**Your assignment:**
When a line below holds the string "execution", show that line.

**Records for the task:**
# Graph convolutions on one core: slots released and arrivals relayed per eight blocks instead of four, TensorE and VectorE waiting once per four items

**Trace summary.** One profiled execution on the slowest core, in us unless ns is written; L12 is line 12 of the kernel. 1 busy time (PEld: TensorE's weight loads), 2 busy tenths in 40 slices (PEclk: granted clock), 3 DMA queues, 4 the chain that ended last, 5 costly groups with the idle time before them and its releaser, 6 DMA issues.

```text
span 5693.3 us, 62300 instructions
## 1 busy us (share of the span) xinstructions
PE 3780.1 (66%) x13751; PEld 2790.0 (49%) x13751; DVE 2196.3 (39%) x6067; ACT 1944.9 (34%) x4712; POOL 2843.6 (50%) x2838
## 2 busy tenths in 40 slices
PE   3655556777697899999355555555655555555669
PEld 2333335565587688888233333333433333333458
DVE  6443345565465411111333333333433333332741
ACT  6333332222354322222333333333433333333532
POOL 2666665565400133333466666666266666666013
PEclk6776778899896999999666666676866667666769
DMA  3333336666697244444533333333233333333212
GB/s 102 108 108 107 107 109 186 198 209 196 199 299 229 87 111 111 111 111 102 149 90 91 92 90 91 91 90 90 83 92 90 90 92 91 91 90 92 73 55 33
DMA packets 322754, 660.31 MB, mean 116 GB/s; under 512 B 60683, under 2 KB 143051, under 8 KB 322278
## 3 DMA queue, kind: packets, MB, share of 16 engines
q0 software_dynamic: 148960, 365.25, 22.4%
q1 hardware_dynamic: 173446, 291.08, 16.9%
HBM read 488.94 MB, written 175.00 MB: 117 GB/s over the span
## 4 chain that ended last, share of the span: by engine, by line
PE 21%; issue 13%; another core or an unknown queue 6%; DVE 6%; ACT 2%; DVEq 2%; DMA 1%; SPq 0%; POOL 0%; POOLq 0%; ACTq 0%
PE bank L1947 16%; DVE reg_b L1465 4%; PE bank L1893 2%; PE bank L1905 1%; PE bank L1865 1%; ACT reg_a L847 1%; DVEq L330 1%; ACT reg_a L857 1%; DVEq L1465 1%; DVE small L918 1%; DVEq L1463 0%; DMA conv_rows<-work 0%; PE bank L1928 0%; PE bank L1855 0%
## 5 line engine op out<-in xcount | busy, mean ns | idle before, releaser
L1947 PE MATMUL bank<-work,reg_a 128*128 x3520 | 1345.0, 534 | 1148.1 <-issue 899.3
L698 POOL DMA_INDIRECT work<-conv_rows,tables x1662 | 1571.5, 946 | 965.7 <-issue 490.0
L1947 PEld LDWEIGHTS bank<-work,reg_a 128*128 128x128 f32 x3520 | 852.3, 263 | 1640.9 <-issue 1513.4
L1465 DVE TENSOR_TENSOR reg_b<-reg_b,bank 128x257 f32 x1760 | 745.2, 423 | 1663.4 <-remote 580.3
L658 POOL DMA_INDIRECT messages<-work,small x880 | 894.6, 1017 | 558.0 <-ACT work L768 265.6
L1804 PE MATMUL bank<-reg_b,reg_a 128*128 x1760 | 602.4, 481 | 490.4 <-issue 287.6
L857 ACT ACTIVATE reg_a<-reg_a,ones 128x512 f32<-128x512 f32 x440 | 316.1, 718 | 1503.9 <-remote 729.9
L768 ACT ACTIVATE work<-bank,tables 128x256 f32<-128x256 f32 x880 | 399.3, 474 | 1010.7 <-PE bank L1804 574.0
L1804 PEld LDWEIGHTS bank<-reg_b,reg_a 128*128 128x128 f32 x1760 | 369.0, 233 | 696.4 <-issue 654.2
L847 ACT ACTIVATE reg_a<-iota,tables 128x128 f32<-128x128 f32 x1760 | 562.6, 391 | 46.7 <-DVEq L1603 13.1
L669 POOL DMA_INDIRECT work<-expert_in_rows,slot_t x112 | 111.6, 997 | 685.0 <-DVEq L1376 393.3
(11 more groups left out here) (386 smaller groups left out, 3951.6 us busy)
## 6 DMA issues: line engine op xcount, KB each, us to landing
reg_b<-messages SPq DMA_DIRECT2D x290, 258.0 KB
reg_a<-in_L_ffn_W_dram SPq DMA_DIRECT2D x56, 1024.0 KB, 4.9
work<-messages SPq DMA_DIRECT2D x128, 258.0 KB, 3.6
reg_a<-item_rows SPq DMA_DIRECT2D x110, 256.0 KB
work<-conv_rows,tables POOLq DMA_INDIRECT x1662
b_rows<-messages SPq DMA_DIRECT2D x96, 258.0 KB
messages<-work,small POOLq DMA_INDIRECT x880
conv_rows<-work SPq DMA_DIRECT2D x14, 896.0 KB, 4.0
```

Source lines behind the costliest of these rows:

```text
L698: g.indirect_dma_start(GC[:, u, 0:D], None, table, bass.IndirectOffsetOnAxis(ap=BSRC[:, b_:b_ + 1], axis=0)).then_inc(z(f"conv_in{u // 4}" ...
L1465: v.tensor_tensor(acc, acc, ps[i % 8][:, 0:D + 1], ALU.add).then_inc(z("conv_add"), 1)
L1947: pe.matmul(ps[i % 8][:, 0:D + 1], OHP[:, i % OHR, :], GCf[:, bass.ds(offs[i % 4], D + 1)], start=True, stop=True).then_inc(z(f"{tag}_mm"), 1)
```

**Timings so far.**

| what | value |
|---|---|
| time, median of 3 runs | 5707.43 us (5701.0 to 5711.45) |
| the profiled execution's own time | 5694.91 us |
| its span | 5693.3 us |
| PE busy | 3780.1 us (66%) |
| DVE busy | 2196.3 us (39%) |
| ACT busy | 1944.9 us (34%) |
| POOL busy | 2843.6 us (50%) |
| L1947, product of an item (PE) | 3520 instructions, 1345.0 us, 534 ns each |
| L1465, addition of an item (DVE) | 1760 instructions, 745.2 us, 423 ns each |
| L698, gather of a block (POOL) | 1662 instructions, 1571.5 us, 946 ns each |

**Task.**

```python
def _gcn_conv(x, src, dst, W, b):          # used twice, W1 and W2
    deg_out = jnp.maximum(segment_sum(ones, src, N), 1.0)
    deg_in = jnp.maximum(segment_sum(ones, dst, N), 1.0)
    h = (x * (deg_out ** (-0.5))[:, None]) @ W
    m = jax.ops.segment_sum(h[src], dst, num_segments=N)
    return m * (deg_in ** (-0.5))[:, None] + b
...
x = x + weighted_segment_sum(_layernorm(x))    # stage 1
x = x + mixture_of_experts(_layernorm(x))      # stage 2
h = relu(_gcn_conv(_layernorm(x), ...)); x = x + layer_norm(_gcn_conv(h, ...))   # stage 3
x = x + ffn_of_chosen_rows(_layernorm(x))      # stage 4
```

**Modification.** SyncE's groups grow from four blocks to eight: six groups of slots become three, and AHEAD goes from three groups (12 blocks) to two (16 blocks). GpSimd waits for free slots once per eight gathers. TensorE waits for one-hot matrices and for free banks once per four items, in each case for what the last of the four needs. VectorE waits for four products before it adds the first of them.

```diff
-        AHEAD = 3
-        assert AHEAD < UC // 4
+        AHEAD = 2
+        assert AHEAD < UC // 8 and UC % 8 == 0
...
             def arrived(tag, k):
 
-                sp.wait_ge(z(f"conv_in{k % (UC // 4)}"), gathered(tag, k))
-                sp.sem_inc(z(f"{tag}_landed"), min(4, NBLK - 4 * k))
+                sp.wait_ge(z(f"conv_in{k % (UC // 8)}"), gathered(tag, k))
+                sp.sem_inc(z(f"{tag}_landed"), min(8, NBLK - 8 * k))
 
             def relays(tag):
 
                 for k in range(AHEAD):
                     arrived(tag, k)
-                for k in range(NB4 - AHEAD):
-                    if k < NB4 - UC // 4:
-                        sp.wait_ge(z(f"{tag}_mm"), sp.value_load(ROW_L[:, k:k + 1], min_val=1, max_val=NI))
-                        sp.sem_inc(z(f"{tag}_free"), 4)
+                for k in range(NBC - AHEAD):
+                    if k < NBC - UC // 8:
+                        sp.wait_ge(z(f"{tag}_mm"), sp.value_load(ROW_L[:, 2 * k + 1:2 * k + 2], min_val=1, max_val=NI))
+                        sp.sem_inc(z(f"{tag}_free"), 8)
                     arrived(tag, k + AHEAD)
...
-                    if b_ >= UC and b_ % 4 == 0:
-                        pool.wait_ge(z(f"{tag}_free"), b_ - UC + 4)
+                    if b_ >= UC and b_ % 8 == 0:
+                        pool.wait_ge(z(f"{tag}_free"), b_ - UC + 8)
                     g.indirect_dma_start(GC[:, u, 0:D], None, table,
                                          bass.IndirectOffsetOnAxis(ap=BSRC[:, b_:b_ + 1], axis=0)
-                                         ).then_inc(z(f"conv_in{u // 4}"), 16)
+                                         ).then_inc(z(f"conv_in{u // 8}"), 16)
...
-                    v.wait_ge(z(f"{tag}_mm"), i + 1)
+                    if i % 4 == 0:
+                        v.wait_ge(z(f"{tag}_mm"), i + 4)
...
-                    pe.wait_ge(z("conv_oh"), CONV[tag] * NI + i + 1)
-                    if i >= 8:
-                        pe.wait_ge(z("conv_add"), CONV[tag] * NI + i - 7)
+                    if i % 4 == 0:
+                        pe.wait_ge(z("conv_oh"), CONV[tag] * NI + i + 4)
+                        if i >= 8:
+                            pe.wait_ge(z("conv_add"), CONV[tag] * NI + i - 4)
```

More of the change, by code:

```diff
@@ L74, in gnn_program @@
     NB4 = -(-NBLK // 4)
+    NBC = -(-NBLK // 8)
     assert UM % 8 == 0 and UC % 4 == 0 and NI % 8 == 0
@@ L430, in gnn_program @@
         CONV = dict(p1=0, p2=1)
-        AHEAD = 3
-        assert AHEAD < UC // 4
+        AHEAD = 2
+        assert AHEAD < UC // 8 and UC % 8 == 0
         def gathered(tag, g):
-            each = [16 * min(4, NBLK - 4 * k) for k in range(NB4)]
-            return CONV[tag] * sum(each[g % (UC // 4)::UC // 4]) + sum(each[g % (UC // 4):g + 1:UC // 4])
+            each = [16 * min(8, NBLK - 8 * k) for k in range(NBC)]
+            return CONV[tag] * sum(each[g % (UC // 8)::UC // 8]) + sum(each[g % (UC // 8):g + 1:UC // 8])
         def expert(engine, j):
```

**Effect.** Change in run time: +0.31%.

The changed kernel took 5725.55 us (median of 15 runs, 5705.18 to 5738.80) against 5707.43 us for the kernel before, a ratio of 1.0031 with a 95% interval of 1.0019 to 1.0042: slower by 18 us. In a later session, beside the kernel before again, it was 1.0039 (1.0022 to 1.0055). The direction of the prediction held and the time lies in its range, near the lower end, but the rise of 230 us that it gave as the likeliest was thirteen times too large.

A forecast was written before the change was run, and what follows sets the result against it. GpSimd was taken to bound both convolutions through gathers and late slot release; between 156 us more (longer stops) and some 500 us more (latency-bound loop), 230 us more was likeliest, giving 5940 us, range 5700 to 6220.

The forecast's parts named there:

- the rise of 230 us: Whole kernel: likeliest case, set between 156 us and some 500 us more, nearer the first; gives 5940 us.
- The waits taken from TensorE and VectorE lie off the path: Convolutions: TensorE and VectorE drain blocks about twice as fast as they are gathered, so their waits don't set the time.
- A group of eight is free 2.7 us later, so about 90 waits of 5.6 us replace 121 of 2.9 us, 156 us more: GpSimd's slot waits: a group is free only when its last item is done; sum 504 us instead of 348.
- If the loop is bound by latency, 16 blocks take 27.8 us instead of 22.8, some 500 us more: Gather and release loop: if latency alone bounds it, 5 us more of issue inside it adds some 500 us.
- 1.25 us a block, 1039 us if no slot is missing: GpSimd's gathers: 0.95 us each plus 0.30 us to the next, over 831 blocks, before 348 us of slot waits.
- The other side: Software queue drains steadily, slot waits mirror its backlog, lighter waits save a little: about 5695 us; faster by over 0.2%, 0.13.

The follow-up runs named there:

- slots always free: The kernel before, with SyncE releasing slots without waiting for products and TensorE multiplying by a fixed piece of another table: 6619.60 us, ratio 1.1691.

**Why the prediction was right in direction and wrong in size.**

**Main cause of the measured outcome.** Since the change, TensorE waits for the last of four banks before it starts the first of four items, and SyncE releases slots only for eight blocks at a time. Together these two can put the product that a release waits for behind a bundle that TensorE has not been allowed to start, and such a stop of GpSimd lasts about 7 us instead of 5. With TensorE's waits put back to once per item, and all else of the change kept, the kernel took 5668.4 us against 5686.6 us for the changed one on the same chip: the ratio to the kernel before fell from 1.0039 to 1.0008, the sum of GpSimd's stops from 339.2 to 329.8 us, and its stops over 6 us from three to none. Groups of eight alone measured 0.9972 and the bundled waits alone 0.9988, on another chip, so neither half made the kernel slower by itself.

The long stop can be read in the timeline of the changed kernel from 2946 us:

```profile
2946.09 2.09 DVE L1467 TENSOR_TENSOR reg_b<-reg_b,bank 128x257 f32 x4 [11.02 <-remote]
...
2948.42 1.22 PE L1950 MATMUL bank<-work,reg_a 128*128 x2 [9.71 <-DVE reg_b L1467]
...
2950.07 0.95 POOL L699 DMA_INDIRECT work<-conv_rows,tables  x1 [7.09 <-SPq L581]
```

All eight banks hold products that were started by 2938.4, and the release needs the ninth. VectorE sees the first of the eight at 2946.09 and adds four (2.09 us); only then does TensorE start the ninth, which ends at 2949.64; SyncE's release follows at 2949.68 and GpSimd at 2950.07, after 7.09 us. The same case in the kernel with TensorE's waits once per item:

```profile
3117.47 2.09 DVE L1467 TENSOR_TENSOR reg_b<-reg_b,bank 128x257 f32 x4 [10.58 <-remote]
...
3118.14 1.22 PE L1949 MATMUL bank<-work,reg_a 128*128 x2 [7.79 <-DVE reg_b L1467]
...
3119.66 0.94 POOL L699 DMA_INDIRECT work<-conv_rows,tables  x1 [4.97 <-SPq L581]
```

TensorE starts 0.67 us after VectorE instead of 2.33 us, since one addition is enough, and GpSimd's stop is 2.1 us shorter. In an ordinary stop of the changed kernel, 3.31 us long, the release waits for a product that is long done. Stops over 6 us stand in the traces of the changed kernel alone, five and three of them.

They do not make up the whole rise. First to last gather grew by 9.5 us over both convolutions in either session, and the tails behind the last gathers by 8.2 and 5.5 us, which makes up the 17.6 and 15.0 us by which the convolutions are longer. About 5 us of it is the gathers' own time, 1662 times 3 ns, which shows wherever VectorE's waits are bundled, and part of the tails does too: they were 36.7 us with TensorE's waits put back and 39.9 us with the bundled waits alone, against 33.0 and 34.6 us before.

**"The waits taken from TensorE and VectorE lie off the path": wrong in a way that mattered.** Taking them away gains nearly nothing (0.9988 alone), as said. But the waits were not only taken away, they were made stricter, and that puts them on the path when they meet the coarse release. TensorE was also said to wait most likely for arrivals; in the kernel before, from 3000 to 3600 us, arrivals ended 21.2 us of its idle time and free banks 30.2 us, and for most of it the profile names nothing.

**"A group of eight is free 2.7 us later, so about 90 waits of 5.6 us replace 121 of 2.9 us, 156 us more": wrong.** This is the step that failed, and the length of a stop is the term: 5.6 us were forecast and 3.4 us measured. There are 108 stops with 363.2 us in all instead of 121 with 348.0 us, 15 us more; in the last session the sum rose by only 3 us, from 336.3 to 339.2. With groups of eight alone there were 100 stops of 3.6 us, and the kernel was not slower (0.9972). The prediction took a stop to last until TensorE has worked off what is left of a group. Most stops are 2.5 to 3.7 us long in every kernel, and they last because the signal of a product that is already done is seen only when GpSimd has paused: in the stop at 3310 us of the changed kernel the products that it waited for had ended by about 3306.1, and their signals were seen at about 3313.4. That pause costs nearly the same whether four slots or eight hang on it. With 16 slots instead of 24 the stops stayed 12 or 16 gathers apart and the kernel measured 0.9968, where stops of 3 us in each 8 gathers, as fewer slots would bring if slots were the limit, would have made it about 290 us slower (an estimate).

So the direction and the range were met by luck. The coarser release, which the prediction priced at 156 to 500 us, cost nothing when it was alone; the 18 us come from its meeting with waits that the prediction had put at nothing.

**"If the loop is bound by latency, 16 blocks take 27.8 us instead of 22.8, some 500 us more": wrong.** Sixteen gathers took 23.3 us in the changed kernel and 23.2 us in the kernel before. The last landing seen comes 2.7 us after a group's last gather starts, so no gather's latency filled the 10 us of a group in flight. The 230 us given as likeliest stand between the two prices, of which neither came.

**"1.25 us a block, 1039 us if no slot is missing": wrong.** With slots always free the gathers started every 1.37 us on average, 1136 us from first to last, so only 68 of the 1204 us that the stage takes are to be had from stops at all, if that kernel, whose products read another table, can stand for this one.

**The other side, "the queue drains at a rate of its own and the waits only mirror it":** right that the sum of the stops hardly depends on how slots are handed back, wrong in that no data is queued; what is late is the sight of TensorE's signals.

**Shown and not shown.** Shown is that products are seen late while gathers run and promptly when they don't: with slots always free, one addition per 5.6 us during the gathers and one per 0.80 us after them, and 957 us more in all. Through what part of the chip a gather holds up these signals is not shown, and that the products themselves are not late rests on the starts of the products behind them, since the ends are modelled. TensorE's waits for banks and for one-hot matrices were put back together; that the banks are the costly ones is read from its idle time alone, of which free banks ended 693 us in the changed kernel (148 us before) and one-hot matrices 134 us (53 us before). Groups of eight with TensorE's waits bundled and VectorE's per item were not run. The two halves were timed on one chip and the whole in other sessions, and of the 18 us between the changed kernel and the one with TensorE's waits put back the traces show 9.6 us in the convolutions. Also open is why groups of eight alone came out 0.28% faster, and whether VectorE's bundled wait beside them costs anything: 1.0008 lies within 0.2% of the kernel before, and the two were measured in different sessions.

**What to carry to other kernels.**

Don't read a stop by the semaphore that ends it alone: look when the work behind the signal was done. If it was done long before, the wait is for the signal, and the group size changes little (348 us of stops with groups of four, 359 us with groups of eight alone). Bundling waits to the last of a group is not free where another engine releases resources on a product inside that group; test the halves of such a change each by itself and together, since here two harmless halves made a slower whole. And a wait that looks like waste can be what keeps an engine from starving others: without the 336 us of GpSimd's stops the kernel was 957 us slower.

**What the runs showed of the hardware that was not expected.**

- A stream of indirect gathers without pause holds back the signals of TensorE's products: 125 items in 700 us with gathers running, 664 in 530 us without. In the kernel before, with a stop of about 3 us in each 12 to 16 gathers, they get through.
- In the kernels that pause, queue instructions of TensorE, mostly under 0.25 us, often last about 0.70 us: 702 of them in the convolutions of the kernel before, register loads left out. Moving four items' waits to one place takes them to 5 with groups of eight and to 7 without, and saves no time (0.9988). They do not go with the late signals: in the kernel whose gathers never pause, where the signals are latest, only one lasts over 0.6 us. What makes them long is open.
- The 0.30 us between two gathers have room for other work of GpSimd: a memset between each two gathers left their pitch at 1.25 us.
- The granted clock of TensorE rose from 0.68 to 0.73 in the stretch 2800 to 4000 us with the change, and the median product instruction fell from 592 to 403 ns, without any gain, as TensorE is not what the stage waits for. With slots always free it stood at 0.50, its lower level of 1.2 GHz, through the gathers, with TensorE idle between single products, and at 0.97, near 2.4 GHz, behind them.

**Answer to this exercise:**
**Trace summary.** One profiled execution on the slowest core, in us unless ns is written; L12 is line 12 of the kernel. 1 busy time (PEld: TensorE's weight loads), 2 busy tenths in 40 slices (PEclk: granted clock), 3 DMA queues, 4 the chain that ended last, 5 costly groups with the idle time before them and its releaser, 6 DMA issues.
| the profiled execution's own time | 5694.91 us |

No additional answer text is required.